**Work instruction**. All lines of the records below that contain the word "bias" must be listed.

[Input material]

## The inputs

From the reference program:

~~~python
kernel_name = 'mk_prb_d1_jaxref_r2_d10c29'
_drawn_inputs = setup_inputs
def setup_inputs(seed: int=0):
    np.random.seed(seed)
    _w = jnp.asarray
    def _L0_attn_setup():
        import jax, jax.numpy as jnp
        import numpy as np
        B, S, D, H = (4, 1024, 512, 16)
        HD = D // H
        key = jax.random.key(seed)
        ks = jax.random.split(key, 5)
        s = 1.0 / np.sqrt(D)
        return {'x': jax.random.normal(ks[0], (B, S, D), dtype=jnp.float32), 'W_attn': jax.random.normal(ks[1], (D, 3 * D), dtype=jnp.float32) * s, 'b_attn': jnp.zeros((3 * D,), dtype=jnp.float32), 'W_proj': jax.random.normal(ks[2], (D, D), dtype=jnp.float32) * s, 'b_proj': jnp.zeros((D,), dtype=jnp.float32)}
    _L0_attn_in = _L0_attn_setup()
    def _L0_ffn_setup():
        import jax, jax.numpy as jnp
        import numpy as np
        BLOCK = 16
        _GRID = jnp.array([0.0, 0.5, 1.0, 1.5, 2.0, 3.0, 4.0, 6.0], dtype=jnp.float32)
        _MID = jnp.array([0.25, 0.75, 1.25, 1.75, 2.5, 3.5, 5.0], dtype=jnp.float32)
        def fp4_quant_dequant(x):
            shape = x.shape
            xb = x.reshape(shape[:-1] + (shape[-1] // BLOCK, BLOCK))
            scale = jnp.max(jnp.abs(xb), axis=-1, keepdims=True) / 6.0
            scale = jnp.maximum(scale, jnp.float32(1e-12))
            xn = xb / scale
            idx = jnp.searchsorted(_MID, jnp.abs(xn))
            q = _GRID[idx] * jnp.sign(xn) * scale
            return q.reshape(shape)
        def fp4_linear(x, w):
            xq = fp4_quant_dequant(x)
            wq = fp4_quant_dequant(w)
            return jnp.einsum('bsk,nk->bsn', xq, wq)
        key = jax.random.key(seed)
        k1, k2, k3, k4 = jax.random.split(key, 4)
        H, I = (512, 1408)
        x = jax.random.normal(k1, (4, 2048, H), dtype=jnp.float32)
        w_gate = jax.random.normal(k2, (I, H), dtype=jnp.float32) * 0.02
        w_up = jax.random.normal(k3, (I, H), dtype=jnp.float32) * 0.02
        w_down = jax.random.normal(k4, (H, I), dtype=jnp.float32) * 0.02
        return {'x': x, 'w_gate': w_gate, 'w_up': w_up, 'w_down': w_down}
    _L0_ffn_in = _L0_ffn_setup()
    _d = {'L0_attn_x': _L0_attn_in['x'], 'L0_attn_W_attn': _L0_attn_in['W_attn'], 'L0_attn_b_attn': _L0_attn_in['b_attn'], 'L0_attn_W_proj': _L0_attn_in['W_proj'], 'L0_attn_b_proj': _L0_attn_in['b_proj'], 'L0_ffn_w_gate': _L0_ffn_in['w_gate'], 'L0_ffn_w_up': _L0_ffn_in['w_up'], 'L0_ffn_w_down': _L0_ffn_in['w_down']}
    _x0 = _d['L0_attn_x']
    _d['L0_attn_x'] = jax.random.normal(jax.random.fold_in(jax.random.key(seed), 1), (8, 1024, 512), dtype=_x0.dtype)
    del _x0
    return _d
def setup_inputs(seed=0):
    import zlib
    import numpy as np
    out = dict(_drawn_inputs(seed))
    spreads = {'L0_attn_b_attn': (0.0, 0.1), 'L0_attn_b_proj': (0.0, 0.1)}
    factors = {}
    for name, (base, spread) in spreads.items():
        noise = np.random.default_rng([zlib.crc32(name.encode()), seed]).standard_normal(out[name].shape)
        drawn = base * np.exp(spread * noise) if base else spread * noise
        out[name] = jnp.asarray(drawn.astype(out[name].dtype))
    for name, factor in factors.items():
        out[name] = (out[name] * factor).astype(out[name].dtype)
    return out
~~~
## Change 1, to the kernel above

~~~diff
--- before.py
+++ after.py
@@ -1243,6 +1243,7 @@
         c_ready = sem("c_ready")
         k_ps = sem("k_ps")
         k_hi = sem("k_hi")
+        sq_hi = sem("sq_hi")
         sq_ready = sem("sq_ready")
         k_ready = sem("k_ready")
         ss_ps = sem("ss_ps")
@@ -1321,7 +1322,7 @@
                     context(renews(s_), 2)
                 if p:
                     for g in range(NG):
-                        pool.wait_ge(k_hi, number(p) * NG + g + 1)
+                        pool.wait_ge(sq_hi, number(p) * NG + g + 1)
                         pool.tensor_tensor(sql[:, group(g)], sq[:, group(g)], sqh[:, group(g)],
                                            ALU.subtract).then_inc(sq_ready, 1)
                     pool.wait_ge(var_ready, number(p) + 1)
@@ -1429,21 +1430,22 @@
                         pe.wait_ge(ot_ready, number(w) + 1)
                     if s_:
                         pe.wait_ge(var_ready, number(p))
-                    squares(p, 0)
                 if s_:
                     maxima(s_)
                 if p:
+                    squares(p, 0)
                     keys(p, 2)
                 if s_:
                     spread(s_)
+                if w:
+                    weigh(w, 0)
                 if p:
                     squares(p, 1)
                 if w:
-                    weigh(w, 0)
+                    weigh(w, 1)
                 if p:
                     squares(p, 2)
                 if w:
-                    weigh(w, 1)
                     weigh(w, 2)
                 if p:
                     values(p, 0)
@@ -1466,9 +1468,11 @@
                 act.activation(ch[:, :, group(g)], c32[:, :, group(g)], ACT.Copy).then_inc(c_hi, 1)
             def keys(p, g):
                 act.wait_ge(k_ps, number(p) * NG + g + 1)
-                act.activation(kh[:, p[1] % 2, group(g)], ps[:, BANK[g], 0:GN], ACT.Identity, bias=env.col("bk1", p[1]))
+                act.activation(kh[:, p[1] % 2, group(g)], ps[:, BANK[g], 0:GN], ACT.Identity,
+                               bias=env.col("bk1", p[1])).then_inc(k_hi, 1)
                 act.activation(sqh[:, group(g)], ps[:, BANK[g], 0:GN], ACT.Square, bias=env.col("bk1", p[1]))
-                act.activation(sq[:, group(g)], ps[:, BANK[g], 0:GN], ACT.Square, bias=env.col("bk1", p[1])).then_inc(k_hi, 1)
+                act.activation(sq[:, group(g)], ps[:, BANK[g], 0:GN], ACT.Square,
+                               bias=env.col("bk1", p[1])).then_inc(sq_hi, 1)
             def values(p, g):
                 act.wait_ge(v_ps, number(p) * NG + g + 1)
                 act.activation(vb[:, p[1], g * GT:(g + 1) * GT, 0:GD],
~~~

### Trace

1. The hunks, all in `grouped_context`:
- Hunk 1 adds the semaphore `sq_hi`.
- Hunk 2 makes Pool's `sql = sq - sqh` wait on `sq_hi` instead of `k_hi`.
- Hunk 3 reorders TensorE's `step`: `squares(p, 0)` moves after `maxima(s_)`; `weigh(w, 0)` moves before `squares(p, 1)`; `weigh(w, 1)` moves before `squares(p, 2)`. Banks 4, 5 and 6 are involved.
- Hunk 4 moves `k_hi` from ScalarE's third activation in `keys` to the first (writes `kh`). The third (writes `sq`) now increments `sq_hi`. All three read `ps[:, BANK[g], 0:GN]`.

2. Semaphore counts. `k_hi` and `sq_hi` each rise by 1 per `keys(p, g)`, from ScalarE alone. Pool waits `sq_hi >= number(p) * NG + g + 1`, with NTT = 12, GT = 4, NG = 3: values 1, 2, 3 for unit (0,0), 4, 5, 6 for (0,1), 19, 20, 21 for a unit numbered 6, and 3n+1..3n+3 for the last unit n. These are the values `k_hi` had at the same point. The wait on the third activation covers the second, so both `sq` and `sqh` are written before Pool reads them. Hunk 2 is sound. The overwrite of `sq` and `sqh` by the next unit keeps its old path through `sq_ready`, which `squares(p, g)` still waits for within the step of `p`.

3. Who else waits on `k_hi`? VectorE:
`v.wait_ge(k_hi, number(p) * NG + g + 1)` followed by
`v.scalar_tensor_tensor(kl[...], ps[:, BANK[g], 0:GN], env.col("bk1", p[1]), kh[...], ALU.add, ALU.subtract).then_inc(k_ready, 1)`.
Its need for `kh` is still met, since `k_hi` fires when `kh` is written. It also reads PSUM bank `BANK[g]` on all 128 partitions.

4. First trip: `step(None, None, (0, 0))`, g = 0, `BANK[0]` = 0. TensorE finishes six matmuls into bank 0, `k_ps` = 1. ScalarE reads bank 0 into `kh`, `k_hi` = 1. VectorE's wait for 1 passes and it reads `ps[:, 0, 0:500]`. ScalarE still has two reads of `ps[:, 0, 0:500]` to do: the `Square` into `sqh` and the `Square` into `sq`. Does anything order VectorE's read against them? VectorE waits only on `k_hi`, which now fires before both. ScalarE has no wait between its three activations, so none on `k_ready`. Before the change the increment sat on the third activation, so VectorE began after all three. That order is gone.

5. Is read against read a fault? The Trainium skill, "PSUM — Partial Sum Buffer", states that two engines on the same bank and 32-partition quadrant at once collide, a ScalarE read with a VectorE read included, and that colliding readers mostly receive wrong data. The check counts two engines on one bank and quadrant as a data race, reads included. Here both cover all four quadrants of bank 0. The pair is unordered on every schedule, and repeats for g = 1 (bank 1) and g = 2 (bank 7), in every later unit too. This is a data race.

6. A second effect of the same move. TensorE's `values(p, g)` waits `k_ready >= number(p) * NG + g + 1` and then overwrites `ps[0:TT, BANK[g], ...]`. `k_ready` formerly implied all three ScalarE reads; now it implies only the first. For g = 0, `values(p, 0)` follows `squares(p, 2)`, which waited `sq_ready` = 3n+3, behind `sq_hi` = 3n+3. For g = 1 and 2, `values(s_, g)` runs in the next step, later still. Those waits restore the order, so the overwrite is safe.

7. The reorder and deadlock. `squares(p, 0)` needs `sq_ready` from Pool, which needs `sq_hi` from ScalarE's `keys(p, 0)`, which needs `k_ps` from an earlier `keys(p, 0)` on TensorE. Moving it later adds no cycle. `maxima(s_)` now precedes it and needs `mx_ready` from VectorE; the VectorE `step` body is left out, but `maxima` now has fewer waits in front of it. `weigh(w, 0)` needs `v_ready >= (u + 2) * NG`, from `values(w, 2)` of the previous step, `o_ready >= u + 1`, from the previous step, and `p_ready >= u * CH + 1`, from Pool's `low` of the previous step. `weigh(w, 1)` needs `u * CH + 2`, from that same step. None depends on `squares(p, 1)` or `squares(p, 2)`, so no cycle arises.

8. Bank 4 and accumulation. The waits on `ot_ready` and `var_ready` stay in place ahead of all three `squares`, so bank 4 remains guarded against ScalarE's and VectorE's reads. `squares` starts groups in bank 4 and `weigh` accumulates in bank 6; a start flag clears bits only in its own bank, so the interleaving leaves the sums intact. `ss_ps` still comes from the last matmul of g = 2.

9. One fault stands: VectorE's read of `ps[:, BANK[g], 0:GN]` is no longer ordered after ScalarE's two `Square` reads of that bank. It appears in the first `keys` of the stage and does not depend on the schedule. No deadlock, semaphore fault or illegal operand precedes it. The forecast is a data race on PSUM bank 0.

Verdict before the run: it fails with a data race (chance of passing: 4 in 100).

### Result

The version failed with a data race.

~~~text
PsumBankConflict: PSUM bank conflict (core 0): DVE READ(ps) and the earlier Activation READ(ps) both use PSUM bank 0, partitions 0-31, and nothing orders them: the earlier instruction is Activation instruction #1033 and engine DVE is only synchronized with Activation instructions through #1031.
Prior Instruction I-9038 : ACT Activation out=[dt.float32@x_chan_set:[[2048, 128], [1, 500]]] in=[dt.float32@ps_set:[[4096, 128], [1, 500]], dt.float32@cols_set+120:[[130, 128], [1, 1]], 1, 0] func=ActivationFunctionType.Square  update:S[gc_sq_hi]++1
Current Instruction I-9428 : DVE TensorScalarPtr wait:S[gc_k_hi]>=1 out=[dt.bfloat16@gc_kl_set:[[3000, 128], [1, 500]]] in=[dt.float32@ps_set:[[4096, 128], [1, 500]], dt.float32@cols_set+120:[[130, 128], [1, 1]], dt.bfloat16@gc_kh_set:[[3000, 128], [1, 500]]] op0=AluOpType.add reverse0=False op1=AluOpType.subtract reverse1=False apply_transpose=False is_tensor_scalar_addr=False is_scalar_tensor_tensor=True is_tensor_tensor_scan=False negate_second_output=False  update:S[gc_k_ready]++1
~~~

[/Input material]

**Response to this exercise**.
-                act.activation(kh[:, p[1] % 2, group(g)], ps[:, BANK[g], 0:GN], ACT.Identity, bias=env.col("bk1", p[1]))
+                               bias=env.col("bk1", p[1])).then_inc(k_hi, 1)
                 act.activation(sqh[:, group(g)], ps[:, BANK[g], 0:GN], ACT.Square, bias=env.col("bk1", p[1]))
-                act.activation(sq[:, group(g)], ps[:, BANK[g], 0:GN], ACT.Square, bias=env.col("bk1", p[1])).then_inc(k_hi, 1)
+                               bias=env.col("bk1", p[1])).then_inc(sq_hi, 1)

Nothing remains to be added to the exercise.